* [What you should do]
Report each line from the data below that holds the word "into".

[Dataset entries]
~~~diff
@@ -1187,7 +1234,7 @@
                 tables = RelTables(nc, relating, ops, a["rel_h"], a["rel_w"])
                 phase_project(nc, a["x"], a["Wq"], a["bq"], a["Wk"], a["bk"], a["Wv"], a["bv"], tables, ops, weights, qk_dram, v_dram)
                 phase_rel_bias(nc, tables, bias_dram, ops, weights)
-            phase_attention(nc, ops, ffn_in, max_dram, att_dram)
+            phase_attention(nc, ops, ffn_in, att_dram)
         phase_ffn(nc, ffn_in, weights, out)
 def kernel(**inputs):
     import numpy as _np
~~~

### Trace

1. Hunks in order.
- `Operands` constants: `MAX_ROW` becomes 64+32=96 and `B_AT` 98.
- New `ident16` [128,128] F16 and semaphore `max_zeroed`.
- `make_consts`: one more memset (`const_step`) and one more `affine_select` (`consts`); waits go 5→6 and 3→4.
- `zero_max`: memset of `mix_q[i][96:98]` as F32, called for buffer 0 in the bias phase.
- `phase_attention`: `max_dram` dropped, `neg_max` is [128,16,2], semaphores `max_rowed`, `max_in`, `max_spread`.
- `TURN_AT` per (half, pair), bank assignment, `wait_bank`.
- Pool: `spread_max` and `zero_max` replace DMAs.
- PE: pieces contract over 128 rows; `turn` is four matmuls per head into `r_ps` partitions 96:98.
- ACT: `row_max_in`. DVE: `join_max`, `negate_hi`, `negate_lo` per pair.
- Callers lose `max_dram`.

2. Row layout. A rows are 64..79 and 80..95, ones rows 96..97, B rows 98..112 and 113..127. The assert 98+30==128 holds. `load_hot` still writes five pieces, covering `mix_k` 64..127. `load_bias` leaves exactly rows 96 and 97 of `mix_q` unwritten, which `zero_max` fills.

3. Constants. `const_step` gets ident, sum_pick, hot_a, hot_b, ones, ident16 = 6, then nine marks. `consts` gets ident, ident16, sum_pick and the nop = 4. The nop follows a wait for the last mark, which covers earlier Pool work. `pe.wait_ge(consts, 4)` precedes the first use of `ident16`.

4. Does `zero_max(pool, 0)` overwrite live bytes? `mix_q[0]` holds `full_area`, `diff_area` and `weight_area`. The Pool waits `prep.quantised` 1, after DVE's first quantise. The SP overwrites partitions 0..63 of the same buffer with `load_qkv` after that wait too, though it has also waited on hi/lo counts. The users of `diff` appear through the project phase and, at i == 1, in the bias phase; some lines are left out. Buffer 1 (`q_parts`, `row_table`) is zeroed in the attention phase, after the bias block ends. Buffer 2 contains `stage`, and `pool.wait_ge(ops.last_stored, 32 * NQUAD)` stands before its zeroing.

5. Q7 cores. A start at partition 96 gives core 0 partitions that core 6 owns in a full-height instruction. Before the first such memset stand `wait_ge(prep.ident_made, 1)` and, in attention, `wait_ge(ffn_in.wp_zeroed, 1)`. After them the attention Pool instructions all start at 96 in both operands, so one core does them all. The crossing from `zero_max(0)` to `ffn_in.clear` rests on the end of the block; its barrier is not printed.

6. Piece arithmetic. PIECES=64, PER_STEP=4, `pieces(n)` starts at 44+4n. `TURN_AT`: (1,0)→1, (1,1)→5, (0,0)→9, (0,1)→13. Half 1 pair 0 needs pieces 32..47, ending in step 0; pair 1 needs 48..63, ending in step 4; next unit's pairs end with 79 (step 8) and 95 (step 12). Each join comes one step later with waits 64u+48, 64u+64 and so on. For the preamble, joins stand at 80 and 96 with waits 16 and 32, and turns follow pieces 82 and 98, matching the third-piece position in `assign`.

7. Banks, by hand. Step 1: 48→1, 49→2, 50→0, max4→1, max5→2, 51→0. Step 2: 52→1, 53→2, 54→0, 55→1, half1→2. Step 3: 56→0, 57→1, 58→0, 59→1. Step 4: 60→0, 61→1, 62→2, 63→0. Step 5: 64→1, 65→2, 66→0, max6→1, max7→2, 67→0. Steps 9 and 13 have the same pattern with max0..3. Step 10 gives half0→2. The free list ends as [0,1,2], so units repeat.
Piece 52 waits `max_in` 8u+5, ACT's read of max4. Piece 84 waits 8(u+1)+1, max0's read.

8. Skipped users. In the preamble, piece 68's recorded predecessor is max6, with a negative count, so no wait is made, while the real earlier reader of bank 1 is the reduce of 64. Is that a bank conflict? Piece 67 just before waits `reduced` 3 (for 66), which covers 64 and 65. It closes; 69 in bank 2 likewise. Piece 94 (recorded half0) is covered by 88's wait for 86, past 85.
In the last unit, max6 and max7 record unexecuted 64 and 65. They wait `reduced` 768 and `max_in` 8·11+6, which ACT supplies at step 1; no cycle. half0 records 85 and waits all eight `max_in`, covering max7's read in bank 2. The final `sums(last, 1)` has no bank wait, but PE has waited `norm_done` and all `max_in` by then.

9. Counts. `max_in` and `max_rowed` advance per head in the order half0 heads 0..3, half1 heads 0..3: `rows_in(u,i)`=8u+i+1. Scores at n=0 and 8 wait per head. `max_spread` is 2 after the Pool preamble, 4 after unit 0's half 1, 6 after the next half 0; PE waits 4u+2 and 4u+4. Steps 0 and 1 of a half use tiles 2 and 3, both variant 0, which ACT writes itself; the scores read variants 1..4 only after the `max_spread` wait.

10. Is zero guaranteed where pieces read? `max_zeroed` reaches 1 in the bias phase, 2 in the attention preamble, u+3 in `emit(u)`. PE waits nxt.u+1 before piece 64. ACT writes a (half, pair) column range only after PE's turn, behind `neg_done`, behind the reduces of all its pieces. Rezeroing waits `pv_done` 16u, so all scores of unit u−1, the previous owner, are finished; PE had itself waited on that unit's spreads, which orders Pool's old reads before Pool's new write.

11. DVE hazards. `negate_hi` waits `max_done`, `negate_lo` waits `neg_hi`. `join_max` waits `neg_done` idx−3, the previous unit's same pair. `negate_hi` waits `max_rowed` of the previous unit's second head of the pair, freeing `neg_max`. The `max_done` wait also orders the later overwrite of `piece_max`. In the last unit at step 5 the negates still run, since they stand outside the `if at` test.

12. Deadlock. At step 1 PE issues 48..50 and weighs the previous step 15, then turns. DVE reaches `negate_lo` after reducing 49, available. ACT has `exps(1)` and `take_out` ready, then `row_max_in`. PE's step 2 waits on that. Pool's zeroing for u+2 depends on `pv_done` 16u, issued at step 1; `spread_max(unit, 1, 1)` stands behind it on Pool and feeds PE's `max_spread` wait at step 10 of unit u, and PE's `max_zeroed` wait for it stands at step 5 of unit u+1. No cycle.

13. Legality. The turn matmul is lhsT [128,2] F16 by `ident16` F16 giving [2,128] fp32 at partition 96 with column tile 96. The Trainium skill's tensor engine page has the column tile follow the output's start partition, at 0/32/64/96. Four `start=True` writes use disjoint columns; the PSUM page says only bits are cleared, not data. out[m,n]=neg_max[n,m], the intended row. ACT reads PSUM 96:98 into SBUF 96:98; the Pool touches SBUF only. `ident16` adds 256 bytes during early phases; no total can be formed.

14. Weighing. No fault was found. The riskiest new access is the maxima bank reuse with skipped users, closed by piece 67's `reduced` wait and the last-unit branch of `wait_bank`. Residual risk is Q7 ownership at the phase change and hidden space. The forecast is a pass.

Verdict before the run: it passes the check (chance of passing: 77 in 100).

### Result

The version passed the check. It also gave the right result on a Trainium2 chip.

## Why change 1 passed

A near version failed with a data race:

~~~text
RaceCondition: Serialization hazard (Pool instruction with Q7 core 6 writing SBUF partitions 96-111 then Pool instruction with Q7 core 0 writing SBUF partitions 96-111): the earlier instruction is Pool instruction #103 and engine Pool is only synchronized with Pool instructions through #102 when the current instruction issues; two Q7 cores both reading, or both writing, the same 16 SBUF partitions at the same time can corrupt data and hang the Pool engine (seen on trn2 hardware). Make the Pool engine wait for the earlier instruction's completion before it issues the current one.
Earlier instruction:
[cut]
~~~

--

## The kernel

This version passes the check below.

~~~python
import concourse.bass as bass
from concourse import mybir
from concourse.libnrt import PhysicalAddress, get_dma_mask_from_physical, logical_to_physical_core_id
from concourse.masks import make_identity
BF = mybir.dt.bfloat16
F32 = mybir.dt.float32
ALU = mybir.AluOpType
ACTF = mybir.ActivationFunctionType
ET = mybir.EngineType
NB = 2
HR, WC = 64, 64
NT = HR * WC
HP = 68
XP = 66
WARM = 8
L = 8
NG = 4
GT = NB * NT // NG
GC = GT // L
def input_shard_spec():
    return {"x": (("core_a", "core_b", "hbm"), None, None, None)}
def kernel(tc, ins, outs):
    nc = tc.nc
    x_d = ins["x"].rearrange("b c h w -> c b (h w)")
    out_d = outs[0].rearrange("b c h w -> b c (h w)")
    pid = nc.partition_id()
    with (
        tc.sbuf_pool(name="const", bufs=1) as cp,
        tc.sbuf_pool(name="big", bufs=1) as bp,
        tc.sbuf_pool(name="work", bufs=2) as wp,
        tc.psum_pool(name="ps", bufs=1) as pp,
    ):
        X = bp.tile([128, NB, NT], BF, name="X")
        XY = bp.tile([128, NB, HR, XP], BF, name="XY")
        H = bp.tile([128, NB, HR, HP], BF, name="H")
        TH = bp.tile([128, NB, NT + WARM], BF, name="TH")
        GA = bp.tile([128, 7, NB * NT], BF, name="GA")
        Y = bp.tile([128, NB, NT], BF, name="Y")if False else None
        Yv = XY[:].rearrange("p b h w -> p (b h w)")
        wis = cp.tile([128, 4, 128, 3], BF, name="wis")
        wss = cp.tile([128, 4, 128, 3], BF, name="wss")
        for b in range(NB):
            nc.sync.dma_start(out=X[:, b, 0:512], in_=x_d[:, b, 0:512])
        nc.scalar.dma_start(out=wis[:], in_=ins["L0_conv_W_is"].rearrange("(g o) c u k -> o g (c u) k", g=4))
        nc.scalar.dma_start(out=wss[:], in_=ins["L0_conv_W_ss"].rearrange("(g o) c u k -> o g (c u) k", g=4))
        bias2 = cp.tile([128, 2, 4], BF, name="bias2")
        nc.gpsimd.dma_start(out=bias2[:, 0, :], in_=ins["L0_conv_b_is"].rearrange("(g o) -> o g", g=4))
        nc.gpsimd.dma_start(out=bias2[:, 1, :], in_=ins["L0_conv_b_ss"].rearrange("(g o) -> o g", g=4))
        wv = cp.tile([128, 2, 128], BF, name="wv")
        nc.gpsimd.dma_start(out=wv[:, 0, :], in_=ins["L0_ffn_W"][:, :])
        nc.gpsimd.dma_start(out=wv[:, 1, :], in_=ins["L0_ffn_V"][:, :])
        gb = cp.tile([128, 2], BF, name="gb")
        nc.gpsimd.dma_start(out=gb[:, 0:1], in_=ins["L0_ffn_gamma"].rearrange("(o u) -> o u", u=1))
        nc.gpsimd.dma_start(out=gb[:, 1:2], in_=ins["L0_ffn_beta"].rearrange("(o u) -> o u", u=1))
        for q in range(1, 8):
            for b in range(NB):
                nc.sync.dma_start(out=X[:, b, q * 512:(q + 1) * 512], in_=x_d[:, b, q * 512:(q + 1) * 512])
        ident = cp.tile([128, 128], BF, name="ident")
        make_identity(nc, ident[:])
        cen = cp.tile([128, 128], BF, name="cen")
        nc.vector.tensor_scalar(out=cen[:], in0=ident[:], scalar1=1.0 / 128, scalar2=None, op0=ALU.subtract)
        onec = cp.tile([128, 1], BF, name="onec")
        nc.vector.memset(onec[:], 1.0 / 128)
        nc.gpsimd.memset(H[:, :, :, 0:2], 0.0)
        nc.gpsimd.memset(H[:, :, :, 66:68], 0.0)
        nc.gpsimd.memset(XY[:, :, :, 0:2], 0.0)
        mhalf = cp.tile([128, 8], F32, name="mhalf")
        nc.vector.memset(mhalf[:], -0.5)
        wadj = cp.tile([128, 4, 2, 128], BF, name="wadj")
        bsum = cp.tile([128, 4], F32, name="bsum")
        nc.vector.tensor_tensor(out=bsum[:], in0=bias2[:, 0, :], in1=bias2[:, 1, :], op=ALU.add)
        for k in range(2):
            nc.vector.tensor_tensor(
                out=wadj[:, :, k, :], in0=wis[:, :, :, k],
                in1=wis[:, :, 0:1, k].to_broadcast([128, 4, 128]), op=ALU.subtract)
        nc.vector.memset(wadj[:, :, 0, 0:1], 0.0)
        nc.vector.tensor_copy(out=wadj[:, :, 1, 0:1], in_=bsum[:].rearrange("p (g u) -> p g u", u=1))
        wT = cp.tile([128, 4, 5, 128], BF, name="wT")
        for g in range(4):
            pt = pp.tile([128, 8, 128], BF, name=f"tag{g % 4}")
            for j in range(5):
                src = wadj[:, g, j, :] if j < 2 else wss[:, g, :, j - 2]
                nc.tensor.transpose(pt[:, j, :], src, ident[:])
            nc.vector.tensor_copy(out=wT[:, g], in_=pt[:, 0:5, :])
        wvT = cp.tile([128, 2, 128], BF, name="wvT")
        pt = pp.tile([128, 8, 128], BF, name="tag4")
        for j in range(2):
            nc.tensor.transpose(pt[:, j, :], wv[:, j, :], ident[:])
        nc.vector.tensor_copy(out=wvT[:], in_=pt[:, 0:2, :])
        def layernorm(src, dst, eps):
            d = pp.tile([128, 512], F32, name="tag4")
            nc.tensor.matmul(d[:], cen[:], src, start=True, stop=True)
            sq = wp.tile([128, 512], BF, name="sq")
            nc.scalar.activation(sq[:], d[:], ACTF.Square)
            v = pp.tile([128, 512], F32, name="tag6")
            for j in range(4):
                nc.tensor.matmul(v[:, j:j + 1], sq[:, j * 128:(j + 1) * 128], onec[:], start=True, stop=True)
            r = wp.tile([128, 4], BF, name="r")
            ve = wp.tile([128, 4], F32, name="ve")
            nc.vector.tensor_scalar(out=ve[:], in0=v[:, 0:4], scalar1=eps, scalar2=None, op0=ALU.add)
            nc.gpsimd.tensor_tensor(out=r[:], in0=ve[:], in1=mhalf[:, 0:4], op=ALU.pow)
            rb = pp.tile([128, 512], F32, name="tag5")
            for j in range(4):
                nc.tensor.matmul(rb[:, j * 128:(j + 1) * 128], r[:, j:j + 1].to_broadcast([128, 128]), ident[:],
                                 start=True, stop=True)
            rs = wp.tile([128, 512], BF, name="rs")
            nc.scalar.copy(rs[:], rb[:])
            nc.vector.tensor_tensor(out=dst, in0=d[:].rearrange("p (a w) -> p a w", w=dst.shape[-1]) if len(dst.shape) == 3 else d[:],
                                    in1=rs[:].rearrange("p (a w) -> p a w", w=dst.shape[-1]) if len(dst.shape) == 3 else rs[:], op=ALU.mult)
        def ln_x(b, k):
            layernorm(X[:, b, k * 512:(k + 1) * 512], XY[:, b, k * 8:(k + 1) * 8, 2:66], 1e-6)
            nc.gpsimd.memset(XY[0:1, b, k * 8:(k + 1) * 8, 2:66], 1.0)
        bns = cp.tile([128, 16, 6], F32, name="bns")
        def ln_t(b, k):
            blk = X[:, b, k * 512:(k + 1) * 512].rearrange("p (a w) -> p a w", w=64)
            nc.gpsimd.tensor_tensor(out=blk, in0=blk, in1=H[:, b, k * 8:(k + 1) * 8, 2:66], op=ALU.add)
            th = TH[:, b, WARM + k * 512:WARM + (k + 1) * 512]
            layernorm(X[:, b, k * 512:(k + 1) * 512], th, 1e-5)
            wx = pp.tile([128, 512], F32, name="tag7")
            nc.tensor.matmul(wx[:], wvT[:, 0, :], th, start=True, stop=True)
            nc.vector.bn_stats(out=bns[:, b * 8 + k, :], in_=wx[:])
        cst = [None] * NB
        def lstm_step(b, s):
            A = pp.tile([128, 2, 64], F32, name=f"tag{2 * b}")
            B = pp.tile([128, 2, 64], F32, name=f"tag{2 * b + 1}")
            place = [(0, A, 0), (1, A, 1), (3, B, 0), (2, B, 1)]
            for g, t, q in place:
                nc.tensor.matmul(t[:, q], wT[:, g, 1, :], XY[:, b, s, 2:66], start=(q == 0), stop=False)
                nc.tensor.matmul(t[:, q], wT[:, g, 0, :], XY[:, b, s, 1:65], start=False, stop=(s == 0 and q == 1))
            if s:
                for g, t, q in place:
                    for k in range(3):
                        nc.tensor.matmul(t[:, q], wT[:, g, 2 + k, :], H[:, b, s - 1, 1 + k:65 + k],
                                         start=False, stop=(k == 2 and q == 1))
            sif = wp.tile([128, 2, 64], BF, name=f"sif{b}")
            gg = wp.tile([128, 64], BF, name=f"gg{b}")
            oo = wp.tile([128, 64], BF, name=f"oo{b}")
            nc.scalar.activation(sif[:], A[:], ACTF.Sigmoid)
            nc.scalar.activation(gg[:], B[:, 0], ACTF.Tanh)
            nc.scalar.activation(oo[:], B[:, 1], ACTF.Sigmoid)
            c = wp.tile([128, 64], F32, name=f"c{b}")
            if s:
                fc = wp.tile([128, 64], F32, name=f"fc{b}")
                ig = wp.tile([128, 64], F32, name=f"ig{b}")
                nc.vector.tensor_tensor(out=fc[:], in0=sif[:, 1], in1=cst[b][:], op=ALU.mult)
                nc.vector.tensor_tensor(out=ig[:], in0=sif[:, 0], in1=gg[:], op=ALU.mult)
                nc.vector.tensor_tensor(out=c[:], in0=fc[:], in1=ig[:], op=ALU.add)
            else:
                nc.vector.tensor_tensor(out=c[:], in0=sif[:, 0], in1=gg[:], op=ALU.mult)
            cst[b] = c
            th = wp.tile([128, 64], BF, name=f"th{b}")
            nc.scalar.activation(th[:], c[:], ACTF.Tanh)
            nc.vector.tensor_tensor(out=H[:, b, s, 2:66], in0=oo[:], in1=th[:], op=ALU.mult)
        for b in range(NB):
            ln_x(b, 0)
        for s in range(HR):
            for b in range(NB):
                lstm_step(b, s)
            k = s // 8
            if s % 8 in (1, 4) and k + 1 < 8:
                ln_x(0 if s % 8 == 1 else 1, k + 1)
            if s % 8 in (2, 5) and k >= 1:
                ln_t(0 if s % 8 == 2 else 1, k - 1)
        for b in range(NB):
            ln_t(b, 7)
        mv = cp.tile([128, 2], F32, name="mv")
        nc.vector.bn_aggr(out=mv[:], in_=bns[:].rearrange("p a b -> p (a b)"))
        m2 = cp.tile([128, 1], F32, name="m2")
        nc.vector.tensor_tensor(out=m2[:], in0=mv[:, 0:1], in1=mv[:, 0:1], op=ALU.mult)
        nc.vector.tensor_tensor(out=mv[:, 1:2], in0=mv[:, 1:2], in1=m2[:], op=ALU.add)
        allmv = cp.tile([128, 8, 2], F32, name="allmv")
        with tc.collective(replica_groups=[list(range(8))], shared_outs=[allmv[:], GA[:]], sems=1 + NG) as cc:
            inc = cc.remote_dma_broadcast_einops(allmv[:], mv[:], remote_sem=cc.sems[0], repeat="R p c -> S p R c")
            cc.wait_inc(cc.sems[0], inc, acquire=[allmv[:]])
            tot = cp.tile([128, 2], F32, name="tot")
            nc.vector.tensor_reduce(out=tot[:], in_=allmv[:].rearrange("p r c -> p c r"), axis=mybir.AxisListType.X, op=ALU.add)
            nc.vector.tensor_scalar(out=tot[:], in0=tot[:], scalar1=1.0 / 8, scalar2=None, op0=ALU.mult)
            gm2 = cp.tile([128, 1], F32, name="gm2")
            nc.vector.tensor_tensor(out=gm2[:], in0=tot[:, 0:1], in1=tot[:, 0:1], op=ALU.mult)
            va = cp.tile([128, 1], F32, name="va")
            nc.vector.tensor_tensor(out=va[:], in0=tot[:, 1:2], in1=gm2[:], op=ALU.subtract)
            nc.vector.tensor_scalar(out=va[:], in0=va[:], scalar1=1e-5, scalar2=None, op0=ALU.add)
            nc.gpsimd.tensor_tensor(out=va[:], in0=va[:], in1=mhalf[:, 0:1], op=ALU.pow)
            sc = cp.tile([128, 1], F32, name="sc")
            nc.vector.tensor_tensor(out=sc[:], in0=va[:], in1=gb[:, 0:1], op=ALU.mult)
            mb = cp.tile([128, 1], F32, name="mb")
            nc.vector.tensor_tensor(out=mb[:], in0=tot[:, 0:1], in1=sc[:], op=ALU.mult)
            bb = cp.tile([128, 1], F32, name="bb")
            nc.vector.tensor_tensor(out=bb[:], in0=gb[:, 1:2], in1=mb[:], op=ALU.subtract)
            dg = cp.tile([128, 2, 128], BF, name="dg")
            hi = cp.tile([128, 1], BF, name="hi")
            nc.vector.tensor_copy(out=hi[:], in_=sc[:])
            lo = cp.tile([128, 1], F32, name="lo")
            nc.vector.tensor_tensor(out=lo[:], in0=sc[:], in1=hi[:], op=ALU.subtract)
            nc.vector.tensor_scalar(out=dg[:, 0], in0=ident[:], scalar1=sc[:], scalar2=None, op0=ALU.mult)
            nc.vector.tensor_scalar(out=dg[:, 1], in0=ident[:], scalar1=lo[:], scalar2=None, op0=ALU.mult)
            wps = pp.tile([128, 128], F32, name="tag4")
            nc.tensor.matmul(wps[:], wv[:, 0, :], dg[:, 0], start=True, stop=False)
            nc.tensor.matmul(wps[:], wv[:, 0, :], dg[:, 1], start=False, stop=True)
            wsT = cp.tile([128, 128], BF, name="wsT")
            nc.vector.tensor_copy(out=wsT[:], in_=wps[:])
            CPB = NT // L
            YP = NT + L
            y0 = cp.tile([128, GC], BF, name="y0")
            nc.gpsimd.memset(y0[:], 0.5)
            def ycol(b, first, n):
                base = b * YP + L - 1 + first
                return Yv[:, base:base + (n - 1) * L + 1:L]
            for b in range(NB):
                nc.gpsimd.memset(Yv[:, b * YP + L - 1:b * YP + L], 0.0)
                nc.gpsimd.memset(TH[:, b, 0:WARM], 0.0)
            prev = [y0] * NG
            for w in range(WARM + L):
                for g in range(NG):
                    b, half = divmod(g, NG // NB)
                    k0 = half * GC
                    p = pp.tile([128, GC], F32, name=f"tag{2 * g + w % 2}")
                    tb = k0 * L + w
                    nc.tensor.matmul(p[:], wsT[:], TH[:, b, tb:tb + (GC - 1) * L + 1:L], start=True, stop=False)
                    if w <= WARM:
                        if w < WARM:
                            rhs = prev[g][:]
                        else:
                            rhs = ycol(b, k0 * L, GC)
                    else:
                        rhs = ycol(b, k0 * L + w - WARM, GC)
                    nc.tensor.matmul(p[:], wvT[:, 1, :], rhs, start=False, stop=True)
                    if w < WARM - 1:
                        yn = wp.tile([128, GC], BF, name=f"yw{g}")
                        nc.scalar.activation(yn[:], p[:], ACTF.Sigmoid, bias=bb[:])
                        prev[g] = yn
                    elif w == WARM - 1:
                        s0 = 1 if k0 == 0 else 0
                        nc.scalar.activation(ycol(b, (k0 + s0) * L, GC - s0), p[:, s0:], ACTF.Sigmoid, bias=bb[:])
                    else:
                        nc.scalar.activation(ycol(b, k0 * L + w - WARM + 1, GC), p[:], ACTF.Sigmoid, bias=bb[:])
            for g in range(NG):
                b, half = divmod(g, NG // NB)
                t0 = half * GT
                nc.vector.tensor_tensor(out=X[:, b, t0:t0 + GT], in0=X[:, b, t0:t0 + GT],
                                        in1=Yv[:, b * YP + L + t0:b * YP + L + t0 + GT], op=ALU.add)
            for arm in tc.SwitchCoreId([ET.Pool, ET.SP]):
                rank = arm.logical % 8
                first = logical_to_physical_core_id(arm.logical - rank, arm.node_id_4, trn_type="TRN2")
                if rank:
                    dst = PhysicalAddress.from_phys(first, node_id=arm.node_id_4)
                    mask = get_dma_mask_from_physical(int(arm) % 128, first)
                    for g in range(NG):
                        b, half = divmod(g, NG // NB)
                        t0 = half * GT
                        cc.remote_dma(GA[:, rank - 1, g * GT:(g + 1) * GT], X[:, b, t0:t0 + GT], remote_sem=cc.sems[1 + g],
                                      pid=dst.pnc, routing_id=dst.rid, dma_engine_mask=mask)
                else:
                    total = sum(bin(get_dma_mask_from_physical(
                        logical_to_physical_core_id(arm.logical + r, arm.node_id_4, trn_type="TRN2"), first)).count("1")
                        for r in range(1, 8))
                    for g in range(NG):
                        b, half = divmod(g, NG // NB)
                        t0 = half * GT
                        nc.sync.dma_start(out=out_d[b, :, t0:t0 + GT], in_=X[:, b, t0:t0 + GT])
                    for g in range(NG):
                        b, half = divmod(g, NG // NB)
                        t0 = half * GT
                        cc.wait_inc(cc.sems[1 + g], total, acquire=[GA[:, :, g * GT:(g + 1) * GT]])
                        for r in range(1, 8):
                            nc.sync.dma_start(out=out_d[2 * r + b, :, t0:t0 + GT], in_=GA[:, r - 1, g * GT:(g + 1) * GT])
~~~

* [Response box]
- PE: pieces contract over 128 rows; `turn` is four matmuls per head into `r_ps` partitions 96:98.
13. Legality. The turn matmul is lhsT [128,2] F16 by `ident16` F16 giving [2,128] fp32 at partition 96 with column tile 96. The Trainium skill's tensor engine page has the column tile follow the output's start partition, at 0/32/64/96. Four `start=True` writes use disjoint columns; the PSUM page says only bits are cleared, not data. out[m,n]=neg_max[n,m], the intended row. ACT reads PSUM 96:98 into SBUF 96:98; the Pool touches SBUF only. `ident16` adds 256 bytes during early phases; no total can be formed.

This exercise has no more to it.